The development of TMO devices faces obstacles not only from performance improvement, but also from fabrication techniques for practical and commercial applications. Many opportunities are available in the development of original and novel devices especially at the nanoscale. The main goal of this Research Topic is to report on the latest progress of TMO thin films for emerging electronic, ionic, and iontronic devices, and to exhibit advanced fabrication methods of TMO thin films and modulation of their exotic electronic and ionic properties. We expect to display the advantages of TMO thin films for nanodevices to a wider scientific community and further promote the development of TMO thin films and their applications.

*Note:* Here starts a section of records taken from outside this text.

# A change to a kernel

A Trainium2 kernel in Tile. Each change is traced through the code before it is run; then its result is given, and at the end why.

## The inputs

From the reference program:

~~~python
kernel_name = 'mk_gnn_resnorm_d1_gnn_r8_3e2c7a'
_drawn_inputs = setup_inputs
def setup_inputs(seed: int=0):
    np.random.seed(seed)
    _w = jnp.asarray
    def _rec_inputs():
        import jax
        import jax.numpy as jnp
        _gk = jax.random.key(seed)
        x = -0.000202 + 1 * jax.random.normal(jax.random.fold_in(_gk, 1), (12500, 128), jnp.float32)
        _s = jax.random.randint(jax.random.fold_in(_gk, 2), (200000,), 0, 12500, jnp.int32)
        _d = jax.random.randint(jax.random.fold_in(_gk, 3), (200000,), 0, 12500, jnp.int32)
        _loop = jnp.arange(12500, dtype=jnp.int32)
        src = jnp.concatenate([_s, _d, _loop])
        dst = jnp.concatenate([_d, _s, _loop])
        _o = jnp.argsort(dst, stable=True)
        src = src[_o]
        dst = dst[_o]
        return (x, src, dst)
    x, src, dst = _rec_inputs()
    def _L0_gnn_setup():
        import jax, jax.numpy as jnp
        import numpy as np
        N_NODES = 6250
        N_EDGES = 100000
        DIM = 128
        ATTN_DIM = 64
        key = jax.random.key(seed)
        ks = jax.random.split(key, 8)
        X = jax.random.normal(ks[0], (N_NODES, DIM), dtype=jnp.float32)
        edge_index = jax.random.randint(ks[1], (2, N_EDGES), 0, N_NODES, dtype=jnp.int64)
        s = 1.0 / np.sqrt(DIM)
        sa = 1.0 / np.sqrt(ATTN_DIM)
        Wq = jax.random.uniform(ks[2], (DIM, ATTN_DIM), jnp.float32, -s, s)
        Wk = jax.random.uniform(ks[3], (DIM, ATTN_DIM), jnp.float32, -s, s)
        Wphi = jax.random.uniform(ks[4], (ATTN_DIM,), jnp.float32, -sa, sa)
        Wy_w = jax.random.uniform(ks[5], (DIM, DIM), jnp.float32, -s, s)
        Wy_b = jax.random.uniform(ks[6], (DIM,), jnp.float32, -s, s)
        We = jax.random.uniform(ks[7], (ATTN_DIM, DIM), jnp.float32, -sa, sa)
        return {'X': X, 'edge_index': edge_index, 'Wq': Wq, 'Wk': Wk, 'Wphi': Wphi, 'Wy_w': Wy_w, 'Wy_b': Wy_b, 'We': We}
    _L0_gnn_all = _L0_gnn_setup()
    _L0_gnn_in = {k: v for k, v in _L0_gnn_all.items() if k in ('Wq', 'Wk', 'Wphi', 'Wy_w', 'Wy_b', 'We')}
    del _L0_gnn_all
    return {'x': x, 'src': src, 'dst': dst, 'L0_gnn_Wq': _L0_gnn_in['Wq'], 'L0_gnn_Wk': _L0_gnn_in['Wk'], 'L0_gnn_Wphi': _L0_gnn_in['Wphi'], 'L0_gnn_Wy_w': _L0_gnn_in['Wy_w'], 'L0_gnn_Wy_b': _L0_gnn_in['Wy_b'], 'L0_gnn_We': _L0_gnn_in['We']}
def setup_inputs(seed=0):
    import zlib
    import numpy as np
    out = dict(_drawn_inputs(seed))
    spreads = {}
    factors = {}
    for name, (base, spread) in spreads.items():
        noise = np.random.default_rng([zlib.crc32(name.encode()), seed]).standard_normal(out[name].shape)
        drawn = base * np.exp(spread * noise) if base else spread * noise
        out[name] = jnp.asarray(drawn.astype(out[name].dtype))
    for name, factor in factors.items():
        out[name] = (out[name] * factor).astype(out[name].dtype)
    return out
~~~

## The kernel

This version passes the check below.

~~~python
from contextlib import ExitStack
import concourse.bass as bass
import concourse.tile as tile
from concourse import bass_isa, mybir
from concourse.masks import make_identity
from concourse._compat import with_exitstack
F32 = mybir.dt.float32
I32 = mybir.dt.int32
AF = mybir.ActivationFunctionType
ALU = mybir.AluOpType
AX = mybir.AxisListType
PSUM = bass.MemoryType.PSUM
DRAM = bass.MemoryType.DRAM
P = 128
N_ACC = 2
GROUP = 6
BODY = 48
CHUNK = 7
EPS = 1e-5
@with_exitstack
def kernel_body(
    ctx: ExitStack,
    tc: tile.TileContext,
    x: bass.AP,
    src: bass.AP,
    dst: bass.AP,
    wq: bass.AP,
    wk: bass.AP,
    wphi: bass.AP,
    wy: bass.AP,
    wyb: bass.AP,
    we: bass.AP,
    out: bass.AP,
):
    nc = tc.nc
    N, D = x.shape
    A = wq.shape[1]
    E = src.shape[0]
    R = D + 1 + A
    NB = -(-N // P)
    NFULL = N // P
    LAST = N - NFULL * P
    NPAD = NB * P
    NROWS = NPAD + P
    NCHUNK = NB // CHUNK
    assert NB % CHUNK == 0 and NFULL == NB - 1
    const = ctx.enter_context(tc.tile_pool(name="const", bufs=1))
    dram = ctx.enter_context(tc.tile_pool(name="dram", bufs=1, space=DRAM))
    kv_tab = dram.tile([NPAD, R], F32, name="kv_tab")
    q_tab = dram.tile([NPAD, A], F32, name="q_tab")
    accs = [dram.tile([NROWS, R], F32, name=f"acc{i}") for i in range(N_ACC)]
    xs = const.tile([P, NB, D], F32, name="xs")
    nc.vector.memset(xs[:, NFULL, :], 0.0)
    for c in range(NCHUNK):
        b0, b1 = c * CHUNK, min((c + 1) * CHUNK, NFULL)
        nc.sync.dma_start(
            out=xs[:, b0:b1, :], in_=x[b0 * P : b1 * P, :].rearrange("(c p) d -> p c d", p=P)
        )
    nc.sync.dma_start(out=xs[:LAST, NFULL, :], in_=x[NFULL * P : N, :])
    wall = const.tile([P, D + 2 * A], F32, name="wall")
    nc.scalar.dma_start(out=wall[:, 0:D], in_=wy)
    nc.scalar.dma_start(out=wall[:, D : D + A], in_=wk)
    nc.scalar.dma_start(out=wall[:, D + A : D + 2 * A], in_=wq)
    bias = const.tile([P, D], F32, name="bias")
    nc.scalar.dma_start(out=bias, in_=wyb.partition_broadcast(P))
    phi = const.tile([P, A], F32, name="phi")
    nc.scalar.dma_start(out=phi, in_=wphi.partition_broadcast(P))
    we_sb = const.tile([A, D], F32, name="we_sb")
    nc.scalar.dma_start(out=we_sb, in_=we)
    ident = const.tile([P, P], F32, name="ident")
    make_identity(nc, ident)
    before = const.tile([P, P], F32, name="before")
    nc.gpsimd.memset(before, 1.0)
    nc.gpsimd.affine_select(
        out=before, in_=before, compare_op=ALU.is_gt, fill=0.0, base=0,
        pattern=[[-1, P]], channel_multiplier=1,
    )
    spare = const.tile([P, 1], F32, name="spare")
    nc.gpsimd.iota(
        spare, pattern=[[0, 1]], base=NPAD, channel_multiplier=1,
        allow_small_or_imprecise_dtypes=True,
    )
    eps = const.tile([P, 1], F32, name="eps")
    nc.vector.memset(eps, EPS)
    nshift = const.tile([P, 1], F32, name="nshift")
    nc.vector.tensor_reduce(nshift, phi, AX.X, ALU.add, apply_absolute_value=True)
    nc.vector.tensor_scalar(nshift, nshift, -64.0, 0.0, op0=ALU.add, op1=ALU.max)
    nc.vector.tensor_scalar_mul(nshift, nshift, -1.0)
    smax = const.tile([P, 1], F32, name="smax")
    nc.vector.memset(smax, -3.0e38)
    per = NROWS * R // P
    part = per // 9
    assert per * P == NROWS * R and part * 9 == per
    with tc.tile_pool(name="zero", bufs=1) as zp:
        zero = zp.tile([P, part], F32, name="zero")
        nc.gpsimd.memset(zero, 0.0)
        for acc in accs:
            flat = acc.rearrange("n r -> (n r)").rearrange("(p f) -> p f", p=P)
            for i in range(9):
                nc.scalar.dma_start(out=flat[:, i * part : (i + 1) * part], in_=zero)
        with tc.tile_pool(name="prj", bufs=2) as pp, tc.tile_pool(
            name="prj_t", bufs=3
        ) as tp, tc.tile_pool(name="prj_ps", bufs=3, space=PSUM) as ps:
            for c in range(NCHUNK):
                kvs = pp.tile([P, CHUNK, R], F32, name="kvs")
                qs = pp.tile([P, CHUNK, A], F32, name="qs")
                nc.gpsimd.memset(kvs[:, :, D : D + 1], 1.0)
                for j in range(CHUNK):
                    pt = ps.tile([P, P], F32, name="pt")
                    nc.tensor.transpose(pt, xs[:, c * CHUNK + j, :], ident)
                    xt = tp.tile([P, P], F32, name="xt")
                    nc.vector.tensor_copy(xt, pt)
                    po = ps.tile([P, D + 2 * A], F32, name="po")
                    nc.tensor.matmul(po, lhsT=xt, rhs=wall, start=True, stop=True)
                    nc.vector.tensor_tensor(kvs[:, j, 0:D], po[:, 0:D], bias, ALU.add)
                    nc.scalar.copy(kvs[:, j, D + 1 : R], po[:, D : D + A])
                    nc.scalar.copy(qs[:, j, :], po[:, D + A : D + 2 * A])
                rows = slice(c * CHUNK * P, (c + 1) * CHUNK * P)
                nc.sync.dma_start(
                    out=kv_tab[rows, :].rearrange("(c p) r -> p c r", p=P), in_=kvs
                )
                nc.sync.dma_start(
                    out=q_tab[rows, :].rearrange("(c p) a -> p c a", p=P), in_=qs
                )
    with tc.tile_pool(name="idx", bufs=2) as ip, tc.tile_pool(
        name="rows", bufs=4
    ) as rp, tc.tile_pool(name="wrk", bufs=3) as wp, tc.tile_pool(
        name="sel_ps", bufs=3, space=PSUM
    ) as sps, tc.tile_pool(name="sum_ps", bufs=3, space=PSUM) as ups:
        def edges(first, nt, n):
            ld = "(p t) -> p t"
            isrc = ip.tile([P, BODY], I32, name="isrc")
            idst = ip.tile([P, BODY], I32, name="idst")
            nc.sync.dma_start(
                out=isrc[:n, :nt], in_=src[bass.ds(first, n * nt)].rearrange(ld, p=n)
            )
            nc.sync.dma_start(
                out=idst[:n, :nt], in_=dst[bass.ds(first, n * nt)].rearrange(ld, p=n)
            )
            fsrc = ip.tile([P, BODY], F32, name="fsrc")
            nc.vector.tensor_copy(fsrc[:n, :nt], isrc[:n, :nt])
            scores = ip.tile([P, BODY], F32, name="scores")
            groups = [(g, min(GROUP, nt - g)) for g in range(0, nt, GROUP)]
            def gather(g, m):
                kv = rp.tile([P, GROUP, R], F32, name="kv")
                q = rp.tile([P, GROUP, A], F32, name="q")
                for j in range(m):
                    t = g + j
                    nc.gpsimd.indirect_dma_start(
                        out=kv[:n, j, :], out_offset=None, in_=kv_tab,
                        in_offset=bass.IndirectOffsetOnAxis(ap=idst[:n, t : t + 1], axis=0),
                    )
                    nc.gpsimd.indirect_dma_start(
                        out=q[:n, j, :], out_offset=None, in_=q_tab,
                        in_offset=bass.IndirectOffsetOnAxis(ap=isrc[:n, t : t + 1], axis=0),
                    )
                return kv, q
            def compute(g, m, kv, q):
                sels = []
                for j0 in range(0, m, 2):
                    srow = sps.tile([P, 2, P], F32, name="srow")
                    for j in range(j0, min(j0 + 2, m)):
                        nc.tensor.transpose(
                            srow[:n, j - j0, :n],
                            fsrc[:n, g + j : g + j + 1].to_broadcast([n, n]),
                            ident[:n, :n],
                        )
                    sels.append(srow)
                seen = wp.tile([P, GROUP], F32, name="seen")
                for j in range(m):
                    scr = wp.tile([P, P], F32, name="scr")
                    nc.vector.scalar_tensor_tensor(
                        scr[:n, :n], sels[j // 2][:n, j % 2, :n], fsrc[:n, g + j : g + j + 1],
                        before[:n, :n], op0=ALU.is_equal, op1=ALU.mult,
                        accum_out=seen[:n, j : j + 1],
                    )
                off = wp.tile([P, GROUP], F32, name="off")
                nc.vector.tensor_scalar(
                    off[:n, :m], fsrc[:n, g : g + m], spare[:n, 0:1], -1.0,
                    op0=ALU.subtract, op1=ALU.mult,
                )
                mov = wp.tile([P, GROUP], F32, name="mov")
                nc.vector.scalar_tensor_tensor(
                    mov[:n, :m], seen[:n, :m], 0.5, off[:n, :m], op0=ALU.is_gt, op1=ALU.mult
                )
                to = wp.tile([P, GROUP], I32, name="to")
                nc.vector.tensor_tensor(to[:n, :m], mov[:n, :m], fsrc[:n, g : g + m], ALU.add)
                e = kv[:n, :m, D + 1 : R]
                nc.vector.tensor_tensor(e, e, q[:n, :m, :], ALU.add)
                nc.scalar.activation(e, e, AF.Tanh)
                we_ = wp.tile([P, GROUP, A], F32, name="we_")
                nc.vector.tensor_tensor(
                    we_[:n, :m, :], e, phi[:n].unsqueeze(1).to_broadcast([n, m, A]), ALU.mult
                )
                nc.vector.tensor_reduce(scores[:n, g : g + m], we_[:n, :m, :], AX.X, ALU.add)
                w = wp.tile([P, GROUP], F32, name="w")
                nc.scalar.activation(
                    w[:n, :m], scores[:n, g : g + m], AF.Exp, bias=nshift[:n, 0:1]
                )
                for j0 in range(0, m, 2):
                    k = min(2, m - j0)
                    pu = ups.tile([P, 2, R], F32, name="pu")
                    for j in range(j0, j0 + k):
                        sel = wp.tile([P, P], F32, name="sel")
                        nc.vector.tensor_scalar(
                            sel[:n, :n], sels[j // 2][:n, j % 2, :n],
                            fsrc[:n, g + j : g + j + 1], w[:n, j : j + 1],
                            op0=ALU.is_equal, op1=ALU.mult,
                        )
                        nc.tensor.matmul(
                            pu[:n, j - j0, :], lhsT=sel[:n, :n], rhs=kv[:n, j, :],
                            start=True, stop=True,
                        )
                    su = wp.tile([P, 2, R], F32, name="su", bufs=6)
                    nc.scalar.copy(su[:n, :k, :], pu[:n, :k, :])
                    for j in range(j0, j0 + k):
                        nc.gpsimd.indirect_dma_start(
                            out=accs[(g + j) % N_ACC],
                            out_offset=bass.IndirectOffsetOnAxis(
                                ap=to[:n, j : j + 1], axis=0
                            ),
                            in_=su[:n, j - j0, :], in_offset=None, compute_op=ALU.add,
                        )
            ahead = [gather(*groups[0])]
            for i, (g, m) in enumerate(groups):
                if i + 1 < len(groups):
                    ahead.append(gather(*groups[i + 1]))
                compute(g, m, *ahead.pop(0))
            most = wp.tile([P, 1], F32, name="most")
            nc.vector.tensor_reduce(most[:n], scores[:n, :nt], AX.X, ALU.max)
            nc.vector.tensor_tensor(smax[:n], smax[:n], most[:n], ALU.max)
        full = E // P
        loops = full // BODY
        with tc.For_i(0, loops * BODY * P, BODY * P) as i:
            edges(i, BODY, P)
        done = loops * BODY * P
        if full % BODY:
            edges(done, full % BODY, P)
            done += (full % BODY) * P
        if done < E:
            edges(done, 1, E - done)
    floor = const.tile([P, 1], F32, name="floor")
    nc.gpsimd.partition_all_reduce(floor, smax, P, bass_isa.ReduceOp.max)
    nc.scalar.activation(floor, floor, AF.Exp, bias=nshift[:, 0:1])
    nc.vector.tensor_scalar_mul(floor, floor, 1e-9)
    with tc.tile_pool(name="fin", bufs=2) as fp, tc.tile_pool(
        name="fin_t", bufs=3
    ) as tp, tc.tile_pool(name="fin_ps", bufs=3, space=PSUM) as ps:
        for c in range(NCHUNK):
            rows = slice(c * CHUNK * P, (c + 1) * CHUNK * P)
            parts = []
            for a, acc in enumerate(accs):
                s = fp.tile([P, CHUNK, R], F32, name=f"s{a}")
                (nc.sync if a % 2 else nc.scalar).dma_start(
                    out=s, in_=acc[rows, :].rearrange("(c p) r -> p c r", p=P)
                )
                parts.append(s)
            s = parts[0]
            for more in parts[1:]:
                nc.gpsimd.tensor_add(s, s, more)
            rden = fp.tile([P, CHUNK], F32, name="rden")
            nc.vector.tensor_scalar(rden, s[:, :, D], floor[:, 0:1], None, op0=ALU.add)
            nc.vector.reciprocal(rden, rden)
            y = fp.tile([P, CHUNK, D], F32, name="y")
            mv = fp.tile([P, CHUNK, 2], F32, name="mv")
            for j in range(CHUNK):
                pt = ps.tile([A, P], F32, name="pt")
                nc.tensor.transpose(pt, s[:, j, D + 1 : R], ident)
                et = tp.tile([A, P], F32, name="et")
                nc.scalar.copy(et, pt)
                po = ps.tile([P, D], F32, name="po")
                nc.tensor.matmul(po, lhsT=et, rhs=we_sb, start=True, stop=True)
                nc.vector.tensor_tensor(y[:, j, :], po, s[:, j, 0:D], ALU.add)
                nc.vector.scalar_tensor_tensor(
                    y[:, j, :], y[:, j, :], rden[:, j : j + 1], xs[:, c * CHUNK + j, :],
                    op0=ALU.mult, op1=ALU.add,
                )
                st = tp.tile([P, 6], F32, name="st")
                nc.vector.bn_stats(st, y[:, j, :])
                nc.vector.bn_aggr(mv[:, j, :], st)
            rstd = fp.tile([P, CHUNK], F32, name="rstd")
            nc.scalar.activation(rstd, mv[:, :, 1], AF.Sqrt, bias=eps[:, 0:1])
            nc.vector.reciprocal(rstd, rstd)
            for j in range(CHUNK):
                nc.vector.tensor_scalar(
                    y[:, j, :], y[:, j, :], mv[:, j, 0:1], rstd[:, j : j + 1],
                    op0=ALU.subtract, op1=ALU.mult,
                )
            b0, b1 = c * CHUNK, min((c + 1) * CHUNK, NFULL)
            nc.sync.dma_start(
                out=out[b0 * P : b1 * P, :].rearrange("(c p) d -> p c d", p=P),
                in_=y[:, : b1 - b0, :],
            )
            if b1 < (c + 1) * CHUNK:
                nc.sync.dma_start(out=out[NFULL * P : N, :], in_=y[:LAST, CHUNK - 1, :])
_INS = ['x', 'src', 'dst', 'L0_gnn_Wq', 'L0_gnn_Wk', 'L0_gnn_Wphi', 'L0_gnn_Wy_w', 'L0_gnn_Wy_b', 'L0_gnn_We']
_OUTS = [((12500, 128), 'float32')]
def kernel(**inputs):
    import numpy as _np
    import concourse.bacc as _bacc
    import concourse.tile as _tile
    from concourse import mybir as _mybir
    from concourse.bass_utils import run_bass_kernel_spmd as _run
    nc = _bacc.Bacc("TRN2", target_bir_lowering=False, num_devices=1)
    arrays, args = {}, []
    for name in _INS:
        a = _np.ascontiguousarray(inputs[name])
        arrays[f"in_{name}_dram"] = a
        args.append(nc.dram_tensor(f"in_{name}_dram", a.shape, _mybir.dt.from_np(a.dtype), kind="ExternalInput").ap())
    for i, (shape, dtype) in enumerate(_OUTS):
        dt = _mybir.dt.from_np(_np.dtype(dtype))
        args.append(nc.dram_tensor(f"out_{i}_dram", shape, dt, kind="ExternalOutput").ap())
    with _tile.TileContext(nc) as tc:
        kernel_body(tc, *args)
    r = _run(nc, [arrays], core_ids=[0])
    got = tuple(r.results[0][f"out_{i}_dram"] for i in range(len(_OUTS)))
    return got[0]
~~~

The Research Topic aims to attract manuscripts on TMO thin films with focus on their advanced fabrication techniques, modulation of exotic properties, or novel applications in the field of electronics, ionics, and iontronics. Both Original Research and Review articles are welcome. The scope of the Research Topic includes, but not limited to, the following aspects:

• TMO thin film deposition techniques, such as chemical vapor deposition, atomic layer deposition, and physical vapor deposition.
• TMO thin film synthesis and assembly techniques, such as exfoliation, sol-gel, and ink-jet printing.
• Electronic and ionic properties of TMO thin films, such as conductivity, bandgap, and ion mobility.
• Electronic, ionic, and iontronic devices based on TMO thin films such as photodetectors, electrochromic devices, memristors, and electrolyte-gated transistors.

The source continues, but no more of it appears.